Being detained under the Mental Health Act
So what are the consequences for the patient? Obviously, these sections allow for the person to be detained against their will, and this is an example of a due process of law which allows for someone to be deprived of their liberty. If the person were to abscond and be absent from hospital without permission, they could be taken into custody by hospital staff or a police officer and returned to hospital.
Sections 2 and 3 (although not section 136) allow for someone to be given medical treatment, even if they do not want it. There are certain safeguards built into this, so that after a period of medication being given against their will, the Mental Health Act requires an independent doctor to give a second opinion as necessity.
So far, I’ve discussed the implications for the patient once they have been detained, however many people are concerned about the longer term implications of having been on a section of the Mental Health Act, such as what will it do for my job prospects, or travelling abroad.
Mental Health Act and employment
Newly issued guidelines issued to police forces in England and Wales, say it would not always be appropriate to disclose the use of Section 136 by the police to potential employers. Police records are consulted as part of Disclosure and Barring (DBS) checks by employers, required for people applying for jobs working with vulnerable people. New Home Office guidance says that unless there was other information held by the police regarding behaviour which might be relevant to someone’s job application, then use of Section 136 should not be disclosed. You can view this guidance here.

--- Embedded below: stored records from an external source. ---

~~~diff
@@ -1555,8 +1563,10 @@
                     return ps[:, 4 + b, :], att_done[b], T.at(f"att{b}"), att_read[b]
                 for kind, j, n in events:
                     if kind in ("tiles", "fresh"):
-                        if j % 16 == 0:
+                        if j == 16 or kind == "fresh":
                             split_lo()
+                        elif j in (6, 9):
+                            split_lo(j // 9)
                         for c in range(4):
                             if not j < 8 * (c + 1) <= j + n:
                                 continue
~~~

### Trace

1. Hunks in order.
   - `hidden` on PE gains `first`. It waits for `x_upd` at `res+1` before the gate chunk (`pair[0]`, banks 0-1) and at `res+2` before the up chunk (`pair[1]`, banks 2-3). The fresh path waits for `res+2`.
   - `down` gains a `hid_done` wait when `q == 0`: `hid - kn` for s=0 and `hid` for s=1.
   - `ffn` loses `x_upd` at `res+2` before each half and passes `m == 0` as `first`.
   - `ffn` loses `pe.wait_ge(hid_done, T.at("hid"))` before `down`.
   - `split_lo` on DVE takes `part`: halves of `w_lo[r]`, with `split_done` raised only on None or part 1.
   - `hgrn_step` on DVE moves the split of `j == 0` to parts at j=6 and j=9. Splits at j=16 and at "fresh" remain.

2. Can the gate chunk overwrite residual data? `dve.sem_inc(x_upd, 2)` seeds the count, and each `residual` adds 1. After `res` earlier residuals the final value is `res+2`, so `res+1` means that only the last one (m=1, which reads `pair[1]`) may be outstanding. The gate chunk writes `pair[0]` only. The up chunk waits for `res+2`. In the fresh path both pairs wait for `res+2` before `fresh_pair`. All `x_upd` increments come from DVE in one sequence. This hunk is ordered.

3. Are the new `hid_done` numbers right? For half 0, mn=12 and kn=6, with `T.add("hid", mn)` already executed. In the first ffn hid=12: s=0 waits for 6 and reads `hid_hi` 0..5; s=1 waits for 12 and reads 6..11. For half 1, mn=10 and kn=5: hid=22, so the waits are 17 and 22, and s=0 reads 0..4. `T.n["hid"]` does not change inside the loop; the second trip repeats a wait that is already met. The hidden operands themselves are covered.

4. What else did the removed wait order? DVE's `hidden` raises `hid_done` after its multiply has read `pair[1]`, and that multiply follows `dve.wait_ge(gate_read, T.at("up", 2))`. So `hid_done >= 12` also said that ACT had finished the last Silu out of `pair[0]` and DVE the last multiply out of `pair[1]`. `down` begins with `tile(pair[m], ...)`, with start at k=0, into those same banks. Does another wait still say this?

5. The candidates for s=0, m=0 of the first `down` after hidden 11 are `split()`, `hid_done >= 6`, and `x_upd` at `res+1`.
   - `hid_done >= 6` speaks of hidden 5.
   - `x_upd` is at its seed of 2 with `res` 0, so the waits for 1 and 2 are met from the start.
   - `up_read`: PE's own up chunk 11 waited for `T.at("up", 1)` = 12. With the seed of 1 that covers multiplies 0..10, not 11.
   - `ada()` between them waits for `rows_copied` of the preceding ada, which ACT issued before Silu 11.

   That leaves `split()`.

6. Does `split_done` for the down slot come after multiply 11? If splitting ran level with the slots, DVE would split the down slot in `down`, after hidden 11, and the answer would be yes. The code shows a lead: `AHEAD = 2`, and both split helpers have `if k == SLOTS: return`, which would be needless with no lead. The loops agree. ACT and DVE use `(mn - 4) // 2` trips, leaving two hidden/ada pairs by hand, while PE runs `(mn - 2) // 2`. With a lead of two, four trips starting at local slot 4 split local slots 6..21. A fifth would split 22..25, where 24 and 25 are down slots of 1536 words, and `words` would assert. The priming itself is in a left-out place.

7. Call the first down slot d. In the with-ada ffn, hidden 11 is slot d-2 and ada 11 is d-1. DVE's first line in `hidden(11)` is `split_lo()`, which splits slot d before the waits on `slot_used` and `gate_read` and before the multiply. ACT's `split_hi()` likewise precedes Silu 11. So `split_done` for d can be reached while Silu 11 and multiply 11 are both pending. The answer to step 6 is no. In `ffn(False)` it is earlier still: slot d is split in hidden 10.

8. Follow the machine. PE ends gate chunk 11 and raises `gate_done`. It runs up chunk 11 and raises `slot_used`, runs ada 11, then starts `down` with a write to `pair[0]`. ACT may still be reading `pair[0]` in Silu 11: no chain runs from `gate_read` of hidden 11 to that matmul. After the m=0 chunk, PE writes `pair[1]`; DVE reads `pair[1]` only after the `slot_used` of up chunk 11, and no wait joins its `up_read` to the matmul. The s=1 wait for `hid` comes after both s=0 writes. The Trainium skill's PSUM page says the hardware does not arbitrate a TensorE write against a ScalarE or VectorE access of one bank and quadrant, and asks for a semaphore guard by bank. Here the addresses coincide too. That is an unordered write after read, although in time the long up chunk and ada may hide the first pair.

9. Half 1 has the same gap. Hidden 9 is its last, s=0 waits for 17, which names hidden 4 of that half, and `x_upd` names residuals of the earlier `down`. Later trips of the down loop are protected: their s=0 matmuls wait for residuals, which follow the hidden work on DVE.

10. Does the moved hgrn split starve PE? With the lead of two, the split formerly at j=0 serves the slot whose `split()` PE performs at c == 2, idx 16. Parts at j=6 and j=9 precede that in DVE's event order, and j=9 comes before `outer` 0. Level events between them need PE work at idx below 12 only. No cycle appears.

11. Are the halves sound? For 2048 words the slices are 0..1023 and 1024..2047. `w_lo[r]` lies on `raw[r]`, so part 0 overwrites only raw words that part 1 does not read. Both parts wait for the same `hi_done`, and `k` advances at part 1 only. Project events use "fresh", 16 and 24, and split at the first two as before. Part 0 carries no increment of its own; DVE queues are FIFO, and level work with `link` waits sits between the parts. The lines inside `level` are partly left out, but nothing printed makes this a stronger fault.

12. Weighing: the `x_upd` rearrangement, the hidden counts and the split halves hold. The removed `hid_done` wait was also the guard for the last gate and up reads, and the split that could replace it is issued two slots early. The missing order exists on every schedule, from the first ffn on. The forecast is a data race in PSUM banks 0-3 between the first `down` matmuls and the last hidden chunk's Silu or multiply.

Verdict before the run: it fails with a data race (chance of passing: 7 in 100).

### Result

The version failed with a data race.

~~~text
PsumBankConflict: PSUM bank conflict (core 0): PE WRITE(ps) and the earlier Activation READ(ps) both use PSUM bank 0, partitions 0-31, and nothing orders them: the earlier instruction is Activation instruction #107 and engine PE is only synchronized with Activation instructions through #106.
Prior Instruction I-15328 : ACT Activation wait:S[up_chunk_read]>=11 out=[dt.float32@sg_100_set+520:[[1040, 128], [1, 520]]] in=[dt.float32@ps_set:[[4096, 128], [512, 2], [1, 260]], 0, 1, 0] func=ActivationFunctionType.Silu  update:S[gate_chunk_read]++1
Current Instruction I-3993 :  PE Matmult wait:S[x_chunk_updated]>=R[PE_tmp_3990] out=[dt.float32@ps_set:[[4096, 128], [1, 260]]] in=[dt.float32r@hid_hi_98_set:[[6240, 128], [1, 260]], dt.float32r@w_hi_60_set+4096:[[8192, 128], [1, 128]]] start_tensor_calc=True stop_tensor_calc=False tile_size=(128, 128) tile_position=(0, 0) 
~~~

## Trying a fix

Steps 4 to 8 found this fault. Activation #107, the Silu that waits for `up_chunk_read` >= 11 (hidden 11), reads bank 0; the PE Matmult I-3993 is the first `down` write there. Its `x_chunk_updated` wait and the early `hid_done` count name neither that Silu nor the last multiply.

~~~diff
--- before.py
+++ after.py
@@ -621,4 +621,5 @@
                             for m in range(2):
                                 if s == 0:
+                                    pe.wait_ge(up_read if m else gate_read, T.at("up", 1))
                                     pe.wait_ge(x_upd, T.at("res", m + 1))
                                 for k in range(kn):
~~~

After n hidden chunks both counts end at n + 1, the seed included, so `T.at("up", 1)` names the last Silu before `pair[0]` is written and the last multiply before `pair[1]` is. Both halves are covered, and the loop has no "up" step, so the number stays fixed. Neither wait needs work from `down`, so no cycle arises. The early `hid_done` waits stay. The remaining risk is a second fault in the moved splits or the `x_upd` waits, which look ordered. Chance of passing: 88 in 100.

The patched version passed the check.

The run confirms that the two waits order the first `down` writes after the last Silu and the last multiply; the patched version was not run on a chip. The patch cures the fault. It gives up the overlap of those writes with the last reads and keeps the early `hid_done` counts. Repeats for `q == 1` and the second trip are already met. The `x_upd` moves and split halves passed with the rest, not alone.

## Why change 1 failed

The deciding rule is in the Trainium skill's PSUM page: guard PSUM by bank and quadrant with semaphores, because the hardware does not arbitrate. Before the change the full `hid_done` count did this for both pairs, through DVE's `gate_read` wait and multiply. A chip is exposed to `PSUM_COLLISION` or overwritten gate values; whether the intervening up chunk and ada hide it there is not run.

Home Office guidance suggests some other questions to be considered before revealing information about someone’s mental disorder. Having looked at these questions, I think these could be a useful way of deciding how any information you hold about someone might be shared.

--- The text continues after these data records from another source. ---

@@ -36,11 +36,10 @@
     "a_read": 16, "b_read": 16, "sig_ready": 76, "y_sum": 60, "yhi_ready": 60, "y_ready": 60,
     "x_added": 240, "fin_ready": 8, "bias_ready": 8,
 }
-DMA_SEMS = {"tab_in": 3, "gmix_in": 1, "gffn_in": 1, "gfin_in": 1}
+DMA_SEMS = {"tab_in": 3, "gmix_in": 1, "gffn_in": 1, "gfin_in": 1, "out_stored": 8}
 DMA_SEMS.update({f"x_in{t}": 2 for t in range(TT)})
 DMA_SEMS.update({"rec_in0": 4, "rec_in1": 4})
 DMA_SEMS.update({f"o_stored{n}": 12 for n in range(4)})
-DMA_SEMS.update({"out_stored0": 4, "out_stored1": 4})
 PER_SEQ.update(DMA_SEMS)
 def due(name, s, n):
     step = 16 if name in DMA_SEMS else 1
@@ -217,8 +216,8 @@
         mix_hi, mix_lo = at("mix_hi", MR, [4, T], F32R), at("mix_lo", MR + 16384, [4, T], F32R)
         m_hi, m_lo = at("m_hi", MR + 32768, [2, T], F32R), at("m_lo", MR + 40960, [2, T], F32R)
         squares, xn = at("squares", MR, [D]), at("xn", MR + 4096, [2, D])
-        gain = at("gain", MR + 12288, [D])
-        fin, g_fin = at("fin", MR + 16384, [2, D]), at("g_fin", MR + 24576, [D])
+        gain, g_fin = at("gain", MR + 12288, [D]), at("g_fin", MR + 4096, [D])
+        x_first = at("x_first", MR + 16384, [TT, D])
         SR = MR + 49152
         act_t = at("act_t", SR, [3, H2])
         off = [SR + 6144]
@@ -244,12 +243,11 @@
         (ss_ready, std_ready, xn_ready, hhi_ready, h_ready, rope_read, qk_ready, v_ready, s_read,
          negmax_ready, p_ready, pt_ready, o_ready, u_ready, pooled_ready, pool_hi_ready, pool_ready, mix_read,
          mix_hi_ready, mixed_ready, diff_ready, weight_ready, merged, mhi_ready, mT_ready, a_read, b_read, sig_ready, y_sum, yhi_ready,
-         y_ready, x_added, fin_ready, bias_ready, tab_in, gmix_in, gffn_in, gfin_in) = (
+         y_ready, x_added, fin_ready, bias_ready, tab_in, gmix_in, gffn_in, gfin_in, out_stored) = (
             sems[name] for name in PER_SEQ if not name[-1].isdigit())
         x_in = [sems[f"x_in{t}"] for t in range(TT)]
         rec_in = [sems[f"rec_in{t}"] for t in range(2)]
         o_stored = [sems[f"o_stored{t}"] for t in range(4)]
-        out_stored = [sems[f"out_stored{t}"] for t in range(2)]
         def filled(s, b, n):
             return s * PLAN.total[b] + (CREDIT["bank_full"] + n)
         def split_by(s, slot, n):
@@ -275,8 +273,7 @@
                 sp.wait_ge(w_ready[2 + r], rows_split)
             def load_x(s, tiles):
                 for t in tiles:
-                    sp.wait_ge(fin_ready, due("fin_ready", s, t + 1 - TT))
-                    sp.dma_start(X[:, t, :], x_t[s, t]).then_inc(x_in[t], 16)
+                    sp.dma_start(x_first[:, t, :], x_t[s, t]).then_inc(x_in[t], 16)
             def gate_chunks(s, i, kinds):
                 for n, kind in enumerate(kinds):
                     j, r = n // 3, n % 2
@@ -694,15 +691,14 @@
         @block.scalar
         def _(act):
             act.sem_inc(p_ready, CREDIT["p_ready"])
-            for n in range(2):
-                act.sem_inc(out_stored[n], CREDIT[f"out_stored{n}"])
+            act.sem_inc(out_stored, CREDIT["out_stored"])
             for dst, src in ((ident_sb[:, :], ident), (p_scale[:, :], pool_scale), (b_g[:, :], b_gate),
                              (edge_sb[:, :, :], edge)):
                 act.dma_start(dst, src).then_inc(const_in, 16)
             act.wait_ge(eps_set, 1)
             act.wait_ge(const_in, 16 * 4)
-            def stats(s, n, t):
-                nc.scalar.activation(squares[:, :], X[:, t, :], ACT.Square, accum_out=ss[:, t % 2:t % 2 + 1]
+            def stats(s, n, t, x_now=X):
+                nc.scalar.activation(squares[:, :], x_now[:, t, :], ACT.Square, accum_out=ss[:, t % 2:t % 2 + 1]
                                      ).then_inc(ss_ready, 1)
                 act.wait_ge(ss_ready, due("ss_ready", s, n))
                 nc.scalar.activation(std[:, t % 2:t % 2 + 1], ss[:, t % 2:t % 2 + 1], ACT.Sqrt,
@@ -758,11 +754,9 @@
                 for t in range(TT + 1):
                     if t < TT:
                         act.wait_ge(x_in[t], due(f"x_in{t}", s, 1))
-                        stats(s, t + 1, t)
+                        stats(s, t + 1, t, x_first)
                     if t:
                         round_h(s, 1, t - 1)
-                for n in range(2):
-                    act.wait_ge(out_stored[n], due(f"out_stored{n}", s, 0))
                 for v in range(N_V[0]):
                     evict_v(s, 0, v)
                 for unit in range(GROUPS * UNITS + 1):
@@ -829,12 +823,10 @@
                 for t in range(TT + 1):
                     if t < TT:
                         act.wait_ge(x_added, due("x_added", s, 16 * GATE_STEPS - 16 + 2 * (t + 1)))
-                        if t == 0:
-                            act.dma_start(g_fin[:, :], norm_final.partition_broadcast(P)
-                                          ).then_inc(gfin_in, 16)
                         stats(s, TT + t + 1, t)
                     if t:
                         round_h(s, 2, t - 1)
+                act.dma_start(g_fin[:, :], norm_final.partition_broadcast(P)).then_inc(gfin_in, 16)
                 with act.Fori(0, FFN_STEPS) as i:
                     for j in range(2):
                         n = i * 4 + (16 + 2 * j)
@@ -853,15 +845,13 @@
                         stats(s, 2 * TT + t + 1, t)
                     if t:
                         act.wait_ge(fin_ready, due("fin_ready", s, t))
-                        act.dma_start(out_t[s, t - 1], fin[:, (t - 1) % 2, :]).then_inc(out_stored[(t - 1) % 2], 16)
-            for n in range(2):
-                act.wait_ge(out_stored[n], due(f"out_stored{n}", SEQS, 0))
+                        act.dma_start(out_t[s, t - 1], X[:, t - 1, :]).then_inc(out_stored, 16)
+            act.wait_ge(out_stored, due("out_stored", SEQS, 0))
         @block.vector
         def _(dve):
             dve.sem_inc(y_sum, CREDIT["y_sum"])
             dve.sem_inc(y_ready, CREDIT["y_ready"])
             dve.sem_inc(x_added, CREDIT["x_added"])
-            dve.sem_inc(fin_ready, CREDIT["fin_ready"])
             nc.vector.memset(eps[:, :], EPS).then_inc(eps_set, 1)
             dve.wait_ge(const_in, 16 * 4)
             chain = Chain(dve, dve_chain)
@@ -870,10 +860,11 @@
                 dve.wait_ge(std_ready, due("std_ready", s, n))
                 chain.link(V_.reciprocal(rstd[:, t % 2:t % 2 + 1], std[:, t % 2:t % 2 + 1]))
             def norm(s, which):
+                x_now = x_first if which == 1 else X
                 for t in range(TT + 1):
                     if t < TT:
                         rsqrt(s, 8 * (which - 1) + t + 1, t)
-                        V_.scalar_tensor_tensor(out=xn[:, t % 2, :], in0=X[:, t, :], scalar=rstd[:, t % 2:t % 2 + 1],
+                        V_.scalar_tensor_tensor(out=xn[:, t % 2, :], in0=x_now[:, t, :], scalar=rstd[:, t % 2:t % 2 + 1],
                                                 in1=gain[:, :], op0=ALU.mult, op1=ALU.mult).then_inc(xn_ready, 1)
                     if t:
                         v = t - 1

- Relevant – have you clearly established a clear and current risk to the vulnerable?
- Substantiation – is your information hearsay or confirmed by a qualified party?
- Proportionate – would disclosure be proportionate in this instance?

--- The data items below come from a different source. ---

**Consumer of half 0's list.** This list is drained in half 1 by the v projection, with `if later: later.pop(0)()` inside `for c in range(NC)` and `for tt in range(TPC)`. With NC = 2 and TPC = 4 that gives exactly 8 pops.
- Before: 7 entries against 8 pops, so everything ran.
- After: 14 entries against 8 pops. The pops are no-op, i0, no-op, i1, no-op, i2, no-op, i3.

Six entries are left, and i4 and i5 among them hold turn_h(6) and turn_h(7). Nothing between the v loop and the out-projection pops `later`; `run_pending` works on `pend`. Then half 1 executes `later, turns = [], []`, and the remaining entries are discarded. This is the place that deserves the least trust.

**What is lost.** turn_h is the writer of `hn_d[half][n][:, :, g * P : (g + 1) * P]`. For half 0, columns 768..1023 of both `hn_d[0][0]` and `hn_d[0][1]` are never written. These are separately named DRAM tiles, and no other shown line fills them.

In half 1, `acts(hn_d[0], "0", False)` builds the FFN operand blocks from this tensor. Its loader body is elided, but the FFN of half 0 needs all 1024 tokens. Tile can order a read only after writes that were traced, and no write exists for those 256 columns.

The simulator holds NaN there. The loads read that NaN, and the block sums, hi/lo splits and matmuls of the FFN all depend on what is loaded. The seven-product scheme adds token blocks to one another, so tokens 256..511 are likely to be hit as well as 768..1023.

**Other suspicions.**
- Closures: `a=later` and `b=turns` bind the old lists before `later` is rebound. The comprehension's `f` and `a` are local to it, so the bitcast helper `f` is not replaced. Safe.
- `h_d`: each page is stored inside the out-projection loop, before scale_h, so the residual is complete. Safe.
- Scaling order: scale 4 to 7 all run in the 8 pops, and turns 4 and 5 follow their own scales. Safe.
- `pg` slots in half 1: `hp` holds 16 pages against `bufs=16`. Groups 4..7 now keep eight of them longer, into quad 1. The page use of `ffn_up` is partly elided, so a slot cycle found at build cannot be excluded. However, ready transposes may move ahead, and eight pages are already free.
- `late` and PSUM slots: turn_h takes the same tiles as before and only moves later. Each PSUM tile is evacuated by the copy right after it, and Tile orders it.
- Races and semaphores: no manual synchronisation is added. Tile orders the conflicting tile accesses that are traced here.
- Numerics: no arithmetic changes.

- Representation – do you need to check or confirm pertinent aspects of the information?
- Ought to – is disclosure necessary? Have you assessed the impact on the applicant?
- Reasonable– are your opinions/conclusions reasonable?
- Final disclosure text – are you disclosing more than is justified? Is it balanced?
Sometimes people say you won’t be able to travel abroad if you’ve been detained in hospital. There is certainly a rigorous process in obtaining a visa to travel to some countries, and the United States and China are countries often cited. Interestingly, the application process to enter these countries does not mention hospital detention records. The USA’s Electronic System for Travel Authorisation application form asks if you have or have had a mental disorder and a history of behaviour associated with the disorder that may pose or has posed a threat to your property, safety or welfare or that of others. China’s visa application form asks if you are experiencing serious mental disorder.
Similarly, if you were applying for travel insurance, companies will ask about any pre-existing conditions such as mental disorder. However, may not use that information in a discriminatory way. The Equality Act 2010 indicates that for people with mental disorder there might be circumstances in which your application for insurance could be treated differently (for example a higher premium) but that must be on the basis of reasonable evidence. MIND, the national mental health charity, produce a very useful guide about insurance cover and mental health that can be downloaded here.
Finally the issue of voting, of which I have written about in a previous blog which you can read here. People who have been detained under Section 2 or 3 of the Mental Health Act are fully entitled to vote in local and national elections.